Album opener, “The Bone” actually provided me with some hope that in the year between Rabbits and Flamingo, Whirlwind Heat picked up a Music For Dummies book. Its minute contains a reserved vocal line over a bouncy little bass line and a steady drum rhythm. I’d even go so far as to say that it’s an enjoyable minute. Unfortunately, the next track, “The Meat Packers” opens with a girlish scream and some heavily distorted bass. The more things change, the more they stay the same.
That’s because, in most cases, each song on Flamingo Honey contains one solid idea that plays out for a minute, doesn’t go anywhere, and then disappears into the next song. The album is hardly cohesive, and the listener is left with what sounds like a very disappointing, half-finished record, in which the synthesizer gets in the way all too often.
The best track on the album is easily “Pearl Earrings.” The only lyric I can make out is the first, which I’m almost sure is “pearl earrings.” Several overlapping vocals are thrown over a punky guitar that shreds quickly over repeated cymbal crashes in the background. The worst part is that it ends just as quickly as it began.
The album ends on a complete downer with “Lazy Morning.” A droning organ plays as vocalist Dave Swanson speak-sings out the last remnants of this very bad ten minute disc. After the considerable height that was “Pearl Earring,” it’s a shame to see all of the momentum lost in an instant.

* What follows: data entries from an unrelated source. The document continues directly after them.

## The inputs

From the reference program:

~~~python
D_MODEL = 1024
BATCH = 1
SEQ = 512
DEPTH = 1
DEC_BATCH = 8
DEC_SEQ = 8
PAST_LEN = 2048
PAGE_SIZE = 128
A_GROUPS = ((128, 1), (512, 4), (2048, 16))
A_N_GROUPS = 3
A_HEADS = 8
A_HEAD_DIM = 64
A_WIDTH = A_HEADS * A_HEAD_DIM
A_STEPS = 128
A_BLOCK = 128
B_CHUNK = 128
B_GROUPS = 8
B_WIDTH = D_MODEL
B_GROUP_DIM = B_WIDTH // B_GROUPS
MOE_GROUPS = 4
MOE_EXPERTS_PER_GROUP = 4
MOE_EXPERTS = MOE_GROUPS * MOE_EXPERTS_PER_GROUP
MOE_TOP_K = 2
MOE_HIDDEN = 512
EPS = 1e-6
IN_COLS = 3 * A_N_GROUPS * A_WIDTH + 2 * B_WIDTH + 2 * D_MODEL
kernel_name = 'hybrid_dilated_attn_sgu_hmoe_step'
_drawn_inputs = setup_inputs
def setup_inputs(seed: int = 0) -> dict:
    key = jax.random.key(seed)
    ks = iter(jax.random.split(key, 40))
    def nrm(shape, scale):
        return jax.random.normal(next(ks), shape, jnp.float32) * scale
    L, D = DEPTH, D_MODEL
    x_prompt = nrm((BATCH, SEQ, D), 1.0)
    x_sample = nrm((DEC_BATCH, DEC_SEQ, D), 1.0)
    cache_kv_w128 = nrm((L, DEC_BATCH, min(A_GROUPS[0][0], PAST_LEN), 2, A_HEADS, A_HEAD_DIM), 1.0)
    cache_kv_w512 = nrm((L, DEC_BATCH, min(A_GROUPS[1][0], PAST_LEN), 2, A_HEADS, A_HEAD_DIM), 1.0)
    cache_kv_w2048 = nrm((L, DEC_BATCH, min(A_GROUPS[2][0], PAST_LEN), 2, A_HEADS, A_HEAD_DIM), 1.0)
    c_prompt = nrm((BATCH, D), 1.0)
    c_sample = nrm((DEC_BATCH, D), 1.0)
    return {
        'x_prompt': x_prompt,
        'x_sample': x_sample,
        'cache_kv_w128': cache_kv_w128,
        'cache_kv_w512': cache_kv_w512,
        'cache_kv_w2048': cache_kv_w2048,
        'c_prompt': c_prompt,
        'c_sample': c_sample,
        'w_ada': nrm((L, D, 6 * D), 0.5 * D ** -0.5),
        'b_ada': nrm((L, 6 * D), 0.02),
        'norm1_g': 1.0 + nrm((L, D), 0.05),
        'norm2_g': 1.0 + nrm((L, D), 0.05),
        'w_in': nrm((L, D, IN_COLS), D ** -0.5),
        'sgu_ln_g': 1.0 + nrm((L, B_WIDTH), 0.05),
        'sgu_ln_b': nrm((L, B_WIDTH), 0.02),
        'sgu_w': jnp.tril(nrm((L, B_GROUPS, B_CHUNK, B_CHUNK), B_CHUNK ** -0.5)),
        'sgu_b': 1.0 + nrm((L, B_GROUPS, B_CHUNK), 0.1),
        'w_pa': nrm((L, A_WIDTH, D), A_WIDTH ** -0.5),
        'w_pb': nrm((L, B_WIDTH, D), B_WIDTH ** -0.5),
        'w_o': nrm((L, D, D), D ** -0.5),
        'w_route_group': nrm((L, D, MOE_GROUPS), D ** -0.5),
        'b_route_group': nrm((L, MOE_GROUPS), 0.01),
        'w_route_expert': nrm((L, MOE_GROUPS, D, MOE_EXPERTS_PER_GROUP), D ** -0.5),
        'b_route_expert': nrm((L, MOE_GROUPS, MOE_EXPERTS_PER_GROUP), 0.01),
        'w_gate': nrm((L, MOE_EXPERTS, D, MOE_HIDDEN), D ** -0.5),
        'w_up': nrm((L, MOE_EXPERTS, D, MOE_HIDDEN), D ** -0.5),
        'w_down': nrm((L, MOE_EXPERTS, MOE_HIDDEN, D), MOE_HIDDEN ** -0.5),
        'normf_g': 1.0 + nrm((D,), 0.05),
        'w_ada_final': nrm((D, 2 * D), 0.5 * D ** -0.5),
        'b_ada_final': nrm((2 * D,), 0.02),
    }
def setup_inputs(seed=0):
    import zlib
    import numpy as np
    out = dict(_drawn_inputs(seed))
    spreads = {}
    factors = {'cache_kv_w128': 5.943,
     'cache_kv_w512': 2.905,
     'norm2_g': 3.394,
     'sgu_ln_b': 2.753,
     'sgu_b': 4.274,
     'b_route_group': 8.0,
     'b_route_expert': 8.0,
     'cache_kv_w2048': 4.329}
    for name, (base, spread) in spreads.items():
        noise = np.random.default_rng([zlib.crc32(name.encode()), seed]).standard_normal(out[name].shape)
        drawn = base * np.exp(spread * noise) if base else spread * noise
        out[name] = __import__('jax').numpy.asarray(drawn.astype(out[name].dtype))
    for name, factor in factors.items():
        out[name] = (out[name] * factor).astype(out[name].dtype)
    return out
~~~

Listening to Flamingo Honey repeatedly has convinced me of two things. Number one: Whirlwind Heat doesn’t know what they’re doing. About half of the songs on the disc are salvageable. If they had any sense whatsoever, they’d have fleshed those out into full songs and then written five or six more songs to accompany those previous five. Instead, they’ve decided to be more concerned with style than actually crafting great tunes. (The decision to write 10 songs exactly one minute long isn’t clever.) Number two: Whirlwind Heat went from terrible to bad in the span of a year. If they can keep this up, they might actually be a good band in a few years. I’m not going to hold my breath.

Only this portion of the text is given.